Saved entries
■ ■ ■ ■ ■ ■ ■
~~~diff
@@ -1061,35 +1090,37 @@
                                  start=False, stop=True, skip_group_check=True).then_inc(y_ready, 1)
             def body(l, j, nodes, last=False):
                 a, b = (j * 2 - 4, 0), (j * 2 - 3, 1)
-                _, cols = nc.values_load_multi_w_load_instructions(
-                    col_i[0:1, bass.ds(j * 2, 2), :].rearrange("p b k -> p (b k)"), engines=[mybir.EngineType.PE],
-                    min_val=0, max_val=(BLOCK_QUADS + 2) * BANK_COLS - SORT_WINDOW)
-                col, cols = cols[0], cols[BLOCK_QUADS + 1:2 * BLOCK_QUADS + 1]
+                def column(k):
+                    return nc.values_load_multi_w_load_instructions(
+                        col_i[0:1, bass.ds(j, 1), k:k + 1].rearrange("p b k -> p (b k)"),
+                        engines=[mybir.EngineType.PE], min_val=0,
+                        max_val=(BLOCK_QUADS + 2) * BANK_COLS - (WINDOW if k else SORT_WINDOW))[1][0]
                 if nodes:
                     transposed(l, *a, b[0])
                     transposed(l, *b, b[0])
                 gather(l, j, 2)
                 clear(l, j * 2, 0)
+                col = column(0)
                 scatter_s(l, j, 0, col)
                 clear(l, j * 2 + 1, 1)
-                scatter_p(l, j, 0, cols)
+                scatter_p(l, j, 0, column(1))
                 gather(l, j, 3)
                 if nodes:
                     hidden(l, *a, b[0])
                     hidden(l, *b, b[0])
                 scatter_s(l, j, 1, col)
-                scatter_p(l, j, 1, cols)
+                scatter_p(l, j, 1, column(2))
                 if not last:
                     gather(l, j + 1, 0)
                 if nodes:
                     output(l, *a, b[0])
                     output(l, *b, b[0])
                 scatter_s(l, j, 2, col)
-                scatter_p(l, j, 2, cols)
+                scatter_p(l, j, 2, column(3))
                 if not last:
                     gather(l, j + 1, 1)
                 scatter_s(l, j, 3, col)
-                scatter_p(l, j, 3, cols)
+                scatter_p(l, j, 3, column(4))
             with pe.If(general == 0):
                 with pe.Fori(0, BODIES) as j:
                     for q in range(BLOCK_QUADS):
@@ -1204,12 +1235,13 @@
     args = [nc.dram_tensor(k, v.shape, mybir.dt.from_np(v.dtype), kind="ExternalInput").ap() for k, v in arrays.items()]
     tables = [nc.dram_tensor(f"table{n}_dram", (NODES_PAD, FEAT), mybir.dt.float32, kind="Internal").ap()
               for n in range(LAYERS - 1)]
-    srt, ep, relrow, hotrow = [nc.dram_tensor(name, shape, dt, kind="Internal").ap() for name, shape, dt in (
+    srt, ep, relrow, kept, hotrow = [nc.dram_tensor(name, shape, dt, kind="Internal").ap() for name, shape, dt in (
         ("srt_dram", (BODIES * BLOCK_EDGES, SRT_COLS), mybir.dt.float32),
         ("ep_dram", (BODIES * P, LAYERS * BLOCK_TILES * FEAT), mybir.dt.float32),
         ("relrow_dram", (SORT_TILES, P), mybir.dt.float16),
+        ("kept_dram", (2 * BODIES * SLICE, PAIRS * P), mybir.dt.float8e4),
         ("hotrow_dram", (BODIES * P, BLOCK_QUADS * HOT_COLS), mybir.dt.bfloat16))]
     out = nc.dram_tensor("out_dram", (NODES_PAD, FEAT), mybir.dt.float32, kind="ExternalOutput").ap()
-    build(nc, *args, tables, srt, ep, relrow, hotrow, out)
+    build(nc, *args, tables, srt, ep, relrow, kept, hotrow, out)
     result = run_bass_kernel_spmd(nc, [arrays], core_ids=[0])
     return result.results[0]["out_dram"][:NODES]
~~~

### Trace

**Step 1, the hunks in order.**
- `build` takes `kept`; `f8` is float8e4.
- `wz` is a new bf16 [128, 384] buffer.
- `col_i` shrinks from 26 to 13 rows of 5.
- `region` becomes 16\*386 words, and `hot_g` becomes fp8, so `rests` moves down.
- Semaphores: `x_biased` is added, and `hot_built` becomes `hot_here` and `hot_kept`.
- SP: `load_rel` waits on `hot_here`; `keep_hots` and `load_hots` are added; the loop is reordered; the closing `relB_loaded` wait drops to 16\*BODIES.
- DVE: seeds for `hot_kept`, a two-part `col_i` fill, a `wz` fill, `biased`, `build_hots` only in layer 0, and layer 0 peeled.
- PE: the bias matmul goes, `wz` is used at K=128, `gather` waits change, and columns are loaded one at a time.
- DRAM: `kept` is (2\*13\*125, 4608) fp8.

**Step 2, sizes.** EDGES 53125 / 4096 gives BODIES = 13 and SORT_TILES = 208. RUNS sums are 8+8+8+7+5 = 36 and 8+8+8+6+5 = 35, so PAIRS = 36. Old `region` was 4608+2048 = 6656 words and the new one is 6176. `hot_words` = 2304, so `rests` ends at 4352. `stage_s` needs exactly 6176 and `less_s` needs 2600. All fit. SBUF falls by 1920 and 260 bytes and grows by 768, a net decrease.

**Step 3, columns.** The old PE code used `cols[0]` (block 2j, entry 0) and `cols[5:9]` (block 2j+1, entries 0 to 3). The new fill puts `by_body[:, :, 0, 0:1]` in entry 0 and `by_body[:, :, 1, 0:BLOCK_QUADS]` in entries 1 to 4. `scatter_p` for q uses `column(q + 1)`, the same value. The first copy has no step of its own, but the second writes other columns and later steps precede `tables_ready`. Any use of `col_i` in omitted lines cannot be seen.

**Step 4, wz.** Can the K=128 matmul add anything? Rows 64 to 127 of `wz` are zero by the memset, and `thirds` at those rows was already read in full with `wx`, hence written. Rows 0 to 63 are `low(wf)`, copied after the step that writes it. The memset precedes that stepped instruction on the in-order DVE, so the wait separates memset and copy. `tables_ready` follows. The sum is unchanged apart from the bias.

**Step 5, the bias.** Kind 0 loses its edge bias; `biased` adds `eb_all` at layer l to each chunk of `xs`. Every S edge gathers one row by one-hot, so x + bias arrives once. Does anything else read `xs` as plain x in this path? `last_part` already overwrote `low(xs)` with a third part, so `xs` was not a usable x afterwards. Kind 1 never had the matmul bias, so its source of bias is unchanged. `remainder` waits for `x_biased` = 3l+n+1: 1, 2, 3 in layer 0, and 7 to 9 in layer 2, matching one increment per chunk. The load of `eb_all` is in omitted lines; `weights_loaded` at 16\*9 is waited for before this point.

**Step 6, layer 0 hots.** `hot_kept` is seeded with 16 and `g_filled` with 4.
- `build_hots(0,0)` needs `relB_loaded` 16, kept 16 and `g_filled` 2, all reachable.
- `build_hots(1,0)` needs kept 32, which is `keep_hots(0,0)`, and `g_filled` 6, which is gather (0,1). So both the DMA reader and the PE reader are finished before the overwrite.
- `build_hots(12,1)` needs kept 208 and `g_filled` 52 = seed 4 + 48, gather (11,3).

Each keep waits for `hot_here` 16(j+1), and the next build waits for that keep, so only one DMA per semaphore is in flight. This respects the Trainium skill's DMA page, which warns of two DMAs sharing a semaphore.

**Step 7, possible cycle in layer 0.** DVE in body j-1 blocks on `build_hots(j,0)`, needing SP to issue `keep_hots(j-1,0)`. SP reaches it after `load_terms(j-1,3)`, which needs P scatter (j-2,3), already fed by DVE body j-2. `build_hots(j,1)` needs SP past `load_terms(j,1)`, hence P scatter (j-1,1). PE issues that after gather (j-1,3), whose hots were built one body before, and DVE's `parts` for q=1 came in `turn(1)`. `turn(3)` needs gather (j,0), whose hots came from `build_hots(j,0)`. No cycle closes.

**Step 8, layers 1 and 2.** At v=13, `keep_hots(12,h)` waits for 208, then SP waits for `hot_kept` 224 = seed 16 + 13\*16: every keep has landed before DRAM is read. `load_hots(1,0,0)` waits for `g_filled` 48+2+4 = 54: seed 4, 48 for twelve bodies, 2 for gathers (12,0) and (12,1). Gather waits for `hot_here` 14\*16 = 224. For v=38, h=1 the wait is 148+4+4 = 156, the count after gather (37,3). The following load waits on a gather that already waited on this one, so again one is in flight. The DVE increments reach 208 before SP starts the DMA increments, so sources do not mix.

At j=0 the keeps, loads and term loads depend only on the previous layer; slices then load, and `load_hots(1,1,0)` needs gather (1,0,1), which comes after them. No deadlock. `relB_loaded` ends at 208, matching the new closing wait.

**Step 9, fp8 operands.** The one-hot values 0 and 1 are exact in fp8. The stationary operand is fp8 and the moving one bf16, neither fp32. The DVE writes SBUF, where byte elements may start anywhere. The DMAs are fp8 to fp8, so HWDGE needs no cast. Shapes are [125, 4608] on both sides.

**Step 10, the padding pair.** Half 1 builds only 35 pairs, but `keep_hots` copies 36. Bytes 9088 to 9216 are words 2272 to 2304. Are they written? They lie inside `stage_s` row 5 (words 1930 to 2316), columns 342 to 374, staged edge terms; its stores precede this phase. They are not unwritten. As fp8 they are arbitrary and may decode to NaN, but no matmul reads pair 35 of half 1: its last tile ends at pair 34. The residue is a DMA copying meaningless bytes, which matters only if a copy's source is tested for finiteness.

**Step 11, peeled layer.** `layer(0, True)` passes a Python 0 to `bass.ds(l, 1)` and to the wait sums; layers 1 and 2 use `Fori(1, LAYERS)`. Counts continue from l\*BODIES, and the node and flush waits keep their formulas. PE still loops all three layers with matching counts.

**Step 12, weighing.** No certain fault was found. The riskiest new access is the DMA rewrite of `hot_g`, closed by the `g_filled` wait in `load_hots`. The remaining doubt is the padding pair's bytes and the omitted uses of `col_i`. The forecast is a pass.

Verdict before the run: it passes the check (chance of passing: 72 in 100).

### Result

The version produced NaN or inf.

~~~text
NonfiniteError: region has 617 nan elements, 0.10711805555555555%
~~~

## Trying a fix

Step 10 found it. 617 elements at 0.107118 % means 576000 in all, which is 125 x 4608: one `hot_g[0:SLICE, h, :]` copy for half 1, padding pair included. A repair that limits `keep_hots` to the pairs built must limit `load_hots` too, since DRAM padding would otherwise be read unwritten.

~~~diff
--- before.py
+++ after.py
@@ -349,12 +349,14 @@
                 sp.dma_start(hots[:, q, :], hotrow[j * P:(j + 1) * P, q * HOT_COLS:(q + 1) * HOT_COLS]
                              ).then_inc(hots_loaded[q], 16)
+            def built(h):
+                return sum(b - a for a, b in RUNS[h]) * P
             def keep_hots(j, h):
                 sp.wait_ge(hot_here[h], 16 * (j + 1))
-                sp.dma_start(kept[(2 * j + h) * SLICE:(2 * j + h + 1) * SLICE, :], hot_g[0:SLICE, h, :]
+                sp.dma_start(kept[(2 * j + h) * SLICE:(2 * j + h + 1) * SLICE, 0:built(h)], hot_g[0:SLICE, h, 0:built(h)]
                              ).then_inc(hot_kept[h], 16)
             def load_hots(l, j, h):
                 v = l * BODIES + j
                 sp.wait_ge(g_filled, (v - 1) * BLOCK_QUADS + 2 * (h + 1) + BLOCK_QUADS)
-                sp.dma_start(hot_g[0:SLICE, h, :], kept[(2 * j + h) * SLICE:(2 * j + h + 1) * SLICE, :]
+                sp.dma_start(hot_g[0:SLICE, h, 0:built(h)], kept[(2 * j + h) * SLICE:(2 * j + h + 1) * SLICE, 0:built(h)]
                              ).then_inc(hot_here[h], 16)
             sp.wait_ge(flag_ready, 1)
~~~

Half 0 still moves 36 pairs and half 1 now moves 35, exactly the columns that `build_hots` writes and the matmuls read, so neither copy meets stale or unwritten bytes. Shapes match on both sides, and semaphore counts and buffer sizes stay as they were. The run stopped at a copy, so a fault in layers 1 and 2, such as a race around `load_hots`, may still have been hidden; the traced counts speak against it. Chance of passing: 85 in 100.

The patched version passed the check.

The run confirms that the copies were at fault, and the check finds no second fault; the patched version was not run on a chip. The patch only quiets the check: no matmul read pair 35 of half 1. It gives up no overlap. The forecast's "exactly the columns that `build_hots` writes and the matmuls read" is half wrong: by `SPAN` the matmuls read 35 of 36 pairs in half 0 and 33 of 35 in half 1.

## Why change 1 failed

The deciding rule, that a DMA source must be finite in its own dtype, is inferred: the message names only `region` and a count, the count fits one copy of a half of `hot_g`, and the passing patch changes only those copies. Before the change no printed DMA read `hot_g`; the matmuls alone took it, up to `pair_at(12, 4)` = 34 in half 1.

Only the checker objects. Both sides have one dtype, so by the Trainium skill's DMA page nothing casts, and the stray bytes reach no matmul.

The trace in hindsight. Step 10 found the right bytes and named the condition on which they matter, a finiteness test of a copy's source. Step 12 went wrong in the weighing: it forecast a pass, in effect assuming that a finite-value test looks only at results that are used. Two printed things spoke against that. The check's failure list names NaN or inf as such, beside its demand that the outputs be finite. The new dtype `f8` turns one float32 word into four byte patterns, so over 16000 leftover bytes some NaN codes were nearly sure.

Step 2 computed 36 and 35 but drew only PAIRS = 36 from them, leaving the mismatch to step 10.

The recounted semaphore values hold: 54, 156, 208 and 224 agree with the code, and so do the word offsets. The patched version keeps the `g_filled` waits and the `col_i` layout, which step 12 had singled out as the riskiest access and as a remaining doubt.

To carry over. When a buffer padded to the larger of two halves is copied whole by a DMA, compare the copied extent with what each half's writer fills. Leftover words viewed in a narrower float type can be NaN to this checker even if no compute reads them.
■ ■ ■ ■ ■ ■ ■
**ASSIGNMENT:** Transcribe the lines above between the line holding "- PE: the bias" and the line holding "a net decrease.", inclusive, exactly as they stand and with nothing added.

**RESULT OF THE EXERCISE:**
- PE: the bias matmul goes, `wz` is used at K=128, `gather` waits change, and columns are loaded one at a time.
- DRAM: `kept` is (2\*13\*125, 4608) fp8.

**Step 2, sizes.** EDGES 53125 / 4096 gives BODIES = 13 and SORT_TILES = 208. RUNS sums are 8+8+8+7+5 = 36 and 8+8+8+6+5 = 35, so PAIRS = 36. Old `region` was 4608+2048 = 6656 words and the new one is 6176. `hot_words` = 2304, so `rests` ends at 4352. `stage_s` needs exactly 6176 and `less_s` needs 2600. All fit. SBUF falls by 1920 and 260 bytes and grows by 768, a net decrease.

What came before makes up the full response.